It's a relationship between supply and demand, of course. But a student's decision about whether to embark on, and continue in, such a program of study would be heavily influenced by that crucial piece of information: What is the ratio between the number of qualified applicants to the number of available positions in the field concerned? In other words, what are your chances? And the incumbent profs have a pretty good idea what this is. Not just from the number of applicants to open positions in one's own department, but also from discussions and gossip with colleagues in other schools.
The trouble is, they don't readily share this insider fact with students in a realistic sense, limiting themselves to vague expressions like--the market is kind of "tight," or whatever word (not number) they use. But it makes a lot of difference to a student whether his/her odds are one in 10 or one in 300. If the students were to know the actual odds were closer to the latter, they might well decide not to let themselves be shepherded through the programs to end up with the degree but unable to have a decent chance to work the job.
And the professorial lack of candor and deception don't end there. Over the years, I sent out hundreds of applications for a "regular" (full-time tenure track) job. I figured my excellent grades and superb dissertation would get me hired. But the rejection letters coming back wouldn't say why I wasn't. Except an occasional one (maybe one in thirty or so) which said its department had to pick from X number of applications. After a while, I computed what that X number average was. In my case it came out to be somewhere between 275 and 300.
Now, this means that all the other university and college departments were de facto accomplices in covering up information about what was the relationship between supply and demand. When you think about it, if each rejection letter contained this information, the applicant would fairly quickly realize the reality of the job market. I would certainly have quit wasting my time and money mailing out application materials a lot sooner than I finally did. As it was, I kept trying without success for about five years before I said the hell with the sleazy corruptions and deceptions of academia. Eventually, I just went to a three-month (but expensive) vocational training program to become certified for a somewhat dangerous blue-collar job where I made $23/hour. There was a minimum educational requirement to get into that program. It was a GED.
The book is full of lingo, rhetoric, and name-calling. But through all the words, which actually make an otherwise dull subject electric, his contentions hit the mark bulls-eye. The faculty has the power to determine the product, the terms upon which it will be offered, and the customers who will be served. Profs are hyper-specialists, instead of offering students a general education. They are institutionally rewarded for more research grants and publications, and punished for good teaching and time spent interacting with students. In the past twenty years, profs have had decreased teaching loads while huge increases in salaries. Academic democratization has lowered standards while inflating grades. Academic thought police have promoted prof freedoms while imprisoning students in by-gone ideologies. Rather than broadening minds, the academic culture has ended up ratifying and strengthening our culture's most basic features. The rich humanities have been replaced by the sterile statistics of the social sciences.

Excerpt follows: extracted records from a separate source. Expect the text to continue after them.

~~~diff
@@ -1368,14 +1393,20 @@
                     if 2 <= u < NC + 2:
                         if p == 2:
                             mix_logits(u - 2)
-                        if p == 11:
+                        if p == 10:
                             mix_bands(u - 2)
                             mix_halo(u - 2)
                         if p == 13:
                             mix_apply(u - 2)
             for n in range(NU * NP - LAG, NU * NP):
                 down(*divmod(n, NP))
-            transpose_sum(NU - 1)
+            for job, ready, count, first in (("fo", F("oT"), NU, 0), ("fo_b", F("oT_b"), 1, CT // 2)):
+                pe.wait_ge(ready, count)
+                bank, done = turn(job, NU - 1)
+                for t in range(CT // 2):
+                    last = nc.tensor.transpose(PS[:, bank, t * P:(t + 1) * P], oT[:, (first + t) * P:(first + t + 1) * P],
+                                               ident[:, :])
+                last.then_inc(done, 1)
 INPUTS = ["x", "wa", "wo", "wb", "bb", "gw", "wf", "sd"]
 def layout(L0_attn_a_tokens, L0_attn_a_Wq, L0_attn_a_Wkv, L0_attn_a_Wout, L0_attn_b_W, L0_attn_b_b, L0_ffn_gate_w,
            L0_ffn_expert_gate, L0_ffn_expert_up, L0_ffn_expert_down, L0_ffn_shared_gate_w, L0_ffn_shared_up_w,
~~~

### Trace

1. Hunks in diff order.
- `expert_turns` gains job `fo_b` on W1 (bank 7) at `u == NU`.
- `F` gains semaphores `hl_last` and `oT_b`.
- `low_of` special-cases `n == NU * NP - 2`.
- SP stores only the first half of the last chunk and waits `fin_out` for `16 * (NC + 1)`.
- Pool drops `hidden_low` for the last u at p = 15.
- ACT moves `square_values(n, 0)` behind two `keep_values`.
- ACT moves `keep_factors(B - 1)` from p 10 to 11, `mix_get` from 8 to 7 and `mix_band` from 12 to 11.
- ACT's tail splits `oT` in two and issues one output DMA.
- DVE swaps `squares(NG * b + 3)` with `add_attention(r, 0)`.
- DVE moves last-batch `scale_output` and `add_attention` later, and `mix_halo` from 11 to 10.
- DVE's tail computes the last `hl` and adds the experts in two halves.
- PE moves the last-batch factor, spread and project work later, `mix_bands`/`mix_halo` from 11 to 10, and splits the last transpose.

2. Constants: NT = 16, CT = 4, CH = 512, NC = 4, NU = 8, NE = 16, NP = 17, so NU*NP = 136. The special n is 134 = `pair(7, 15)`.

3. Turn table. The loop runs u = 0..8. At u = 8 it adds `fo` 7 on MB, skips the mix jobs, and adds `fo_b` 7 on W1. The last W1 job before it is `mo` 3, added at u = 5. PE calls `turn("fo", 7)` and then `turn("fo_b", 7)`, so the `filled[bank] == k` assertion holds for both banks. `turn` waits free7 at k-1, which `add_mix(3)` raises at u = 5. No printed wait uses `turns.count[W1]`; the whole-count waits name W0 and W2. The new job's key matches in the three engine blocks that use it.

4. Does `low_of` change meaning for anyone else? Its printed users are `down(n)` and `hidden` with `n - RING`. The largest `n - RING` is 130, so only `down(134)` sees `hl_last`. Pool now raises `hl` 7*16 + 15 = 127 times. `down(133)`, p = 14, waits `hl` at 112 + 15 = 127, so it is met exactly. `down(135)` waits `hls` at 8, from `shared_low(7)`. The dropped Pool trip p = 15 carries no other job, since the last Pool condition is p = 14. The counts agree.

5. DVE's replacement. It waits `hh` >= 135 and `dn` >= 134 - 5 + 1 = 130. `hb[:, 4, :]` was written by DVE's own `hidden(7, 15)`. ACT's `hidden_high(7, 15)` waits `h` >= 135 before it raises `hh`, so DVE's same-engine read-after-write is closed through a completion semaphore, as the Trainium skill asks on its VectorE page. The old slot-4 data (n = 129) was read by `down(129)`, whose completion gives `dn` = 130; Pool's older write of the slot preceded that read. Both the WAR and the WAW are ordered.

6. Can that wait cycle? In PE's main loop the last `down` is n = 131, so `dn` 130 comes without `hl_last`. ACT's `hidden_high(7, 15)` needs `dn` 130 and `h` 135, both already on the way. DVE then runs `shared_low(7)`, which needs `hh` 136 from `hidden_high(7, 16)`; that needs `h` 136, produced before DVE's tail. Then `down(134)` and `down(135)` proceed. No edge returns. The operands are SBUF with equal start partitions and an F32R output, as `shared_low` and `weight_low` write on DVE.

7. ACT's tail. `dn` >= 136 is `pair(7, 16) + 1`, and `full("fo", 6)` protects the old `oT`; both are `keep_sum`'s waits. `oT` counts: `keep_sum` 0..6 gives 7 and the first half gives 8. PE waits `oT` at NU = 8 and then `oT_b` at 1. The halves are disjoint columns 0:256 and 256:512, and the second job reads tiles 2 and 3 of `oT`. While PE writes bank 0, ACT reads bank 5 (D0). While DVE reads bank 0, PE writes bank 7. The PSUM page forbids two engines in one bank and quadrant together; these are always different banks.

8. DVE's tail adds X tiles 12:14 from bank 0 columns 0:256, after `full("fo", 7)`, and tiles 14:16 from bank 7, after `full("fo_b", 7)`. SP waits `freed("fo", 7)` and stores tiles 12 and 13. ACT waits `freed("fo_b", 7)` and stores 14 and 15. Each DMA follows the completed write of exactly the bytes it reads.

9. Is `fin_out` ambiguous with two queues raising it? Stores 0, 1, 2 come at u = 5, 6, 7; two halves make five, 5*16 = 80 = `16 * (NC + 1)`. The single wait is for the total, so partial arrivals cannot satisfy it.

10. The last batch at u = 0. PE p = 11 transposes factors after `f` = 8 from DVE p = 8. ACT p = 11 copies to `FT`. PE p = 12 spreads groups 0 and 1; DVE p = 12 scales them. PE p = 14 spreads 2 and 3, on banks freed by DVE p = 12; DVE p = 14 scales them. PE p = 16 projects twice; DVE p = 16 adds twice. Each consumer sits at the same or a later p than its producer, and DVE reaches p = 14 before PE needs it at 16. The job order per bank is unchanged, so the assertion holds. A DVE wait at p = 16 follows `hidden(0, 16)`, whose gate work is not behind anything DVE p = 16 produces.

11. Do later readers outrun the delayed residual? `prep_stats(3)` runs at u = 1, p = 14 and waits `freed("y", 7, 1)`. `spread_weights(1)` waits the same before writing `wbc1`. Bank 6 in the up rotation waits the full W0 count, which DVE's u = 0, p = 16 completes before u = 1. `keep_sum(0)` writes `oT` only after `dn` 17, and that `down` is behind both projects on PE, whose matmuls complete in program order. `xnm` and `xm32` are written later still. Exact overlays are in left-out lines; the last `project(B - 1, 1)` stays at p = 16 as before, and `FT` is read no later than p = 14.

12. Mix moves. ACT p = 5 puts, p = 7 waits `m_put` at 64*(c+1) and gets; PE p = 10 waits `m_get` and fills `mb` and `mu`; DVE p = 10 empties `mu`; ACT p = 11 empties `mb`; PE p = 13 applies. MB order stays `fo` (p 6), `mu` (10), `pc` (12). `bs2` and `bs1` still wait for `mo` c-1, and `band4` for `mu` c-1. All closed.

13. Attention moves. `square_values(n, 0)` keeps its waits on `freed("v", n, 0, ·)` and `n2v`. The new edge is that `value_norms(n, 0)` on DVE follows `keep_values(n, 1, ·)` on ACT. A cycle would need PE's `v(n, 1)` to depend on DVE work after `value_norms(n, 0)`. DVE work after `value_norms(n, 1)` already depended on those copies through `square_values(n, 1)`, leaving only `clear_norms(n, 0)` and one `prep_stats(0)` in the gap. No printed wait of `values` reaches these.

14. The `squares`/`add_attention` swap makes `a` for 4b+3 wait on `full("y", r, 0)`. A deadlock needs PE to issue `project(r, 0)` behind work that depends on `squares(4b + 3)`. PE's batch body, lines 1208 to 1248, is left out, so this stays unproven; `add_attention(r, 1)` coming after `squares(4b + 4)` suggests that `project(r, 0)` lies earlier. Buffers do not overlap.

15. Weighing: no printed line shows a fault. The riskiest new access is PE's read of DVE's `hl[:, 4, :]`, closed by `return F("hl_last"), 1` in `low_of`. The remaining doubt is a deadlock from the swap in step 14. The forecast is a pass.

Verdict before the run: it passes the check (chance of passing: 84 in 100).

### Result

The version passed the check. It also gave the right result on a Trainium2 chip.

Sykes blames the profs, but it's the culture of academia that is often the problem. Profs are forced to publish or perish, and they have to specialize in minute details to get published. And outstanding teaching is simply on the backburner of most of the major university's job descriptions. In order to survive in academia, they have to play the game of academia. Grade inflation occurs because so many low grades merely get student complaints to adminstrators who pressure grades upward. Student evaluations forced by accreditation agencies force profs to entertain students rather than educate them.